Using advanced data analytics to predict rheumatoid arthritis outcomes

A recent study by researchers at Osaka Dental University, Kyoto University, Osaka Metropolitan University, and Osaka University of Electronics and Communications used advanced computing technology to analyze complex state transitions in patients with rheumatoid arthritis receiving drug treatment. The study, led by Professor Keiichi Yamamoto, published in the journal PLOS ONE, highlights the challenges faced by patients with rheumatoid arthritis in achieving stable remission, while proposing new ways to predict and improve treatment outcomes.
Rheumatoid arthritis is a chronic autoimmune disease characterized by inflammation of the joints, causing pain and disability. Despite advances in treatment, including the use of methotrexate and biological and synthetic disease-modifying antirheumatic drugs, only about half of patients achieve remission. This has led to the identification of a subset of patients classified as “difficult to treat” who do not respond adequately to conventional therapies. The main goal of the study is to better understand the stability of patient states over time and the response of these states to treatment.
The researchers performed energy landscape analysis and time series clustering on data from the Kyoto University Rheumatoid Arthritis Management Consortium cohort, which contains comprehensive clinical data from thousands of patients with rheumatoid arthritis. Energy landscape analysis, a method originally used in protein folding studies, was adapted here to assess the stability of states in patients with rheumatoid arthritis. By assigning energy values to different patient states, researchers can visualize and quantify how easily patients transition between stable and unstable states.

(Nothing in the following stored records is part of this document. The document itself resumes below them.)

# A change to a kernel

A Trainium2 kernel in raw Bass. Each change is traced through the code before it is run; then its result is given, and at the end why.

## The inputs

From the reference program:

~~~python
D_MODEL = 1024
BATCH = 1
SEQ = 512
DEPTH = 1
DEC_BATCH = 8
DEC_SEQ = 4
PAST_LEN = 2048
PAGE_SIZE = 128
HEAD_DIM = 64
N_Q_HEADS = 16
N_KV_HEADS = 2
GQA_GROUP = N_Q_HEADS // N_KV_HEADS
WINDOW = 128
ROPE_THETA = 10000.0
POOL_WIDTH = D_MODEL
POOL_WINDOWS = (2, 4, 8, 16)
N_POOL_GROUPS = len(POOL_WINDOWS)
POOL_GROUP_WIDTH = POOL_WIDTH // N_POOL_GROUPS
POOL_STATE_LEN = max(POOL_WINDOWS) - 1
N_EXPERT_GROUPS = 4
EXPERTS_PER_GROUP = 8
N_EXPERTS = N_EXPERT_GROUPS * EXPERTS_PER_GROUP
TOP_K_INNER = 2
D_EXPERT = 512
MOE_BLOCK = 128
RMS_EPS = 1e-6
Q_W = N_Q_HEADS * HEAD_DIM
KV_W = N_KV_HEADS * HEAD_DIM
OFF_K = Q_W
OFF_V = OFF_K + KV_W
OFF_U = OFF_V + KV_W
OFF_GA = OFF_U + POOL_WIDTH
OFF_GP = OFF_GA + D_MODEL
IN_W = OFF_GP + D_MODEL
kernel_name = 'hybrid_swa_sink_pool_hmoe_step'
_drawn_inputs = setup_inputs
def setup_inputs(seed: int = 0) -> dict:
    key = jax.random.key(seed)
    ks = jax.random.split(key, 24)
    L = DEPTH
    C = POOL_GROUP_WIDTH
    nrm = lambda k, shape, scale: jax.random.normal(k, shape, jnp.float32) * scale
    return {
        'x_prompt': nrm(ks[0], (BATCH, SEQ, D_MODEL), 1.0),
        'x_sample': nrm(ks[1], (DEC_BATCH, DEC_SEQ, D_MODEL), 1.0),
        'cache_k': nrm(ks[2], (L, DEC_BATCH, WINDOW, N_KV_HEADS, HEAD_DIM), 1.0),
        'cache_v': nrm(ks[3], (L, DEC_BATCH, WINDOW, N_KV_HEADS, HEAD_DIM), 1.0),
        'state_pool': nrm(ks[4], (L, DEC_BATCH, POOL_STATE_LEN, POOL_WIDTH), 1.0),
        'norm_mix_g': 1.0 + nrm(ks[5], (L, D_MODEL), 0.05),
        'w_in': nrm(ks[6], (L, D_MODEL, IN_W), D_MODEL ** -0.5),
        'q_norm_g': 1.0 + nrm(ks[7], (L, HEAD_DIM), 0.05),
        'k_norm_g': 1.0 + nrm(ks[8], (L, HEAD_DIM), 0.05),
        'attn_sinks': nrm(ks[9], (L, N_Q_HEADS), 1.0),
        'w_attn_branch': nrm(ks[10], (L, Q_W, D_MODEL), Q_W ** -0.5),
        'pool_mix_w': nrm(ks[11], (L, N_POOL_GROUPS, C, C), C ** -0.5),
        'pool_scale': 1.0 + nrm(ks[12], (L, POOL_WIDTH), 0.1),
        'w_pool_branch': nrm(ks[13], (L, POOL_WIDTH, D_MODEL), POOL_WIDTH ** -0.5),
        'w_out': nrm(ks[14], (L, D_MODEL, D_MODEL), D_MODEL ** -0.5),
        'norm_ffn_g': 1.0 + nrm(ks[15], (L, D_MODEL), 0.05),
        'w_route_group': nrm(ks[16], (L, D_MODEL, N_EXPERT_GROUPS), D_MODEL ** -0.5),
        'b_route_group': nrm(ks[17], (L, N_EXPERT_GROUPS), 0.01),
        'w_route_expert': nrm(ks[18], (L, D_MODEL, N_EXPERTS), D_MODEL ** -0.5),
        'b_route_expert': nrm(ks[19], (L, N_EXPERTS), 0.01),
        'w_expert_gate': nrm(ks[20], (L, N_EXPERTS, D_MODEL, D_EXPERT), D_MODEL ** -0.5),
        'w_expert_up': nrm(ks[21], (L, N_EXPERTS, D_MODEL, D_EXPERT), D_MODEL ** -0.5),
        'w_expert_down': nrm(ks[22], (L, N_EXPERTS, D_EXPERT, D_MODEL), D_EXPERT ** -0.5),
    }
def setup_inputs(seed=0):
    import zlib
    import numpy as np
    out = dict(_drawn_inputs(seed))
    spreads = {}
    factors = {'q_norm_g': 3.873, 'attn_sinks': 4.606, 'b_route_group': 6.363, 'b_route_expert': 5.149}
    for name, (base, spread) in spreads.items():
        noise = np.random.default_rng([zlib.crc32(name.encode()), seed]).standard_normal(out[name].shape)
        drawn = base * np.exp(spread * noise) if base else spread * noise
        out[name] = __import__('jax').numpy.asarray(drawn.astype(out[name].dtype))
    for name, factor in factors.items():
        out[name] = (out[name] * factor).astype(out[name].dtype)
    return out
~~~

“Our research divides patient state transitions into two different patterns: ‘good stability leads to remission’ and ‘poor stability leads to treatment dead ends’,” Professor Yamamoto explained. The analysis showed that a large proportion of patients experienced status transitions that could be affected by treatment, but only patients in the “good stability” group consistently achieved remission. Energy landscapes provide clear visualization of which patients are likely to respond positively to treatment and which patients are not.
Time series clustering uses a method called dynamic time warping to further classify patients into three categories based on their state transitions over time: “Toward good stability,” “Towards poor stability,” and “Unstable.” Patients in unstable clusters present a particularly challenging situation because their clinical course is difficult to predict. “Patients in unstable clusters should be treated more carefully because their response to treatment is less predictable,” Professor Yamamoto emphasized.
The study also looked at the effects of different treatment strategies over three years, focusing specifically on the first six months of treatment, a critical window for achieving remission. The findings showed that most patients who eventually achieved remission showed significant improvement within the first six months, while those who did not improve during this period were less likely to do so later.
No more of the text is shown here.